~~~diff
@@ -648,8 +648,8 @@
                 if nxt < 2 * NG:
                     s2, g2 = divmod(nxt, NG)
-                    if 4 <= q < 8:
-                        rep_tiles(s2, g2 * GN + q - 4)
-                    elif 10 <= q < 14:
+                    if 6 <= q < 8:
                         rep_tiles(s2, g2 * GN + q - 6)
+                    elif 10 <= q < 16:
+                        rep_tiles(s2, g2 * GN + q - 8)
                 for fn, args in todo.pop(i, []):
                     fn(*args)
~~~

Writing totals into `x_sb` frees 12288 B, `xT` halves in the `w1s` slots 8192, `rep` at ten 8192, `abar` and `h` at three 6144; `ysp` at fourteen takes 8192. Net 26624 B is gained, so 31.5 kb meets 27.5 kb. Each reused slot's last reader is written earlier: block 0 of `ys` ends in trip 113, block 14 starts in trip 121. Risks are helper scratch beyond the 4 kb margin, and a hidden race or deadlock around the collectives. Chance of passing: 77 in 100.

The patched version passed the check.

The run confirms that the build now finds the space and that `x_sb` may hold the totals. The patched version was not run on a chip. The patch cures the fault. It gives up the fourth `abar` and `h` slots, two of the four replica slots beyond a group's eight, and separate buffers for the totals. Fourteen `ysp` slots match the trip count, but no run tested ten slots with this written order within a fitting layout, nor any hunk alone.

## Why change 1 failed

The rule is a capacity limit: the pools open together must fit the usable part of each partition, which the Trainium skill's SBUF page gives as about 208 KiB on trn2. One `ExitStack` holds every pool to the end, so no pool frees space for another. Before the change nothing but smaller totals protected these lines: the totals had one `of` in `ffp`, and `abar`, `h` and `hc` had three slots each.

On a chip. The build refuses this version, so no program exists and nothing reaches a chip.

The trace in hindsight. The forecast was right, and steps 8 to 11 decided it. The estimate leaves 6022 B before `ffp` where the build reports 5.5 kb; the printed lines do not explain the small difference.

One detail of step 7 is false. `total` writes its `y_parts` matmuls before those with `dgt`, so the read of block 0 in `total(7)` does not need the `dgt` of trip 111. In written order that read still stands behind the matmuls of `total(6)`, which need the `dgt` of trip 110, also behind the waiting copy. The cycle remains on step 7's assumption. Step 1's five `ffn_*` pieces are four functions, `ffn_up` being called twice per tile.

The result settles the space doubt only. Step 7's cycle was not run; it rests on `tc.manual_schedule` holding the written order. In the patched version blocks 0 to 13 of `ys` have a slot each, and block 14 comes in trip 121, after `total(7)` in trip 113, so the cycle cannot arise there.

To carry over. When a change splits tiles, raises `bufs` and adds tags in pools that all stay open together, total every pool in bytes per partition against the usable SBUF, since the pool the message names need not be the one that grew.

···

TASK BRIEF | Nothing but the lines from the top of the entries above through the line with "The patched version passed the check." should be set down, each exactly as written.

REPLY TO THE EXERCISE |
~~~diff
@@ -648,8 +648,8 @@
                 if nxt < 2 * NG:
                     s2, g2 = divmod(nxt, NG)
-                    if 4 <= q < 8:
-                        rep_tiles(s2, g2 * GN + q - 4)
-                    elif 10 <= q < 14:
+                    if 6 <= q < 8:
                         rep_tiles(s2, g2 * GN + q - 6)
+                    elif 10 <= q < 16:
+                        rep_tiles(s2, g2 * GN + q - 8)
                 for fn, args in todo.pop(i, []):
                     fn(*args)
~~~

Writing totals into `x_sb` frees 12288 B, `xT` halves in the `w1s` slots 8192, `rep` at ten 8192, `abar` and `h` at three 6144; `ysp` at fourteen takes 8192. Net 26624 B is gained, so 31.5 kb meets 27.5 kb. Each reused slot's last reader is written earlier: block 0 of `ys` ends in trip 113, block 14 starts in trip 121. Risks are helper scratch beyond the 4 kb margin, and a hidden race or deadlock around the collectives. Chance of passing: 77 in 100.

The patched version passed the check.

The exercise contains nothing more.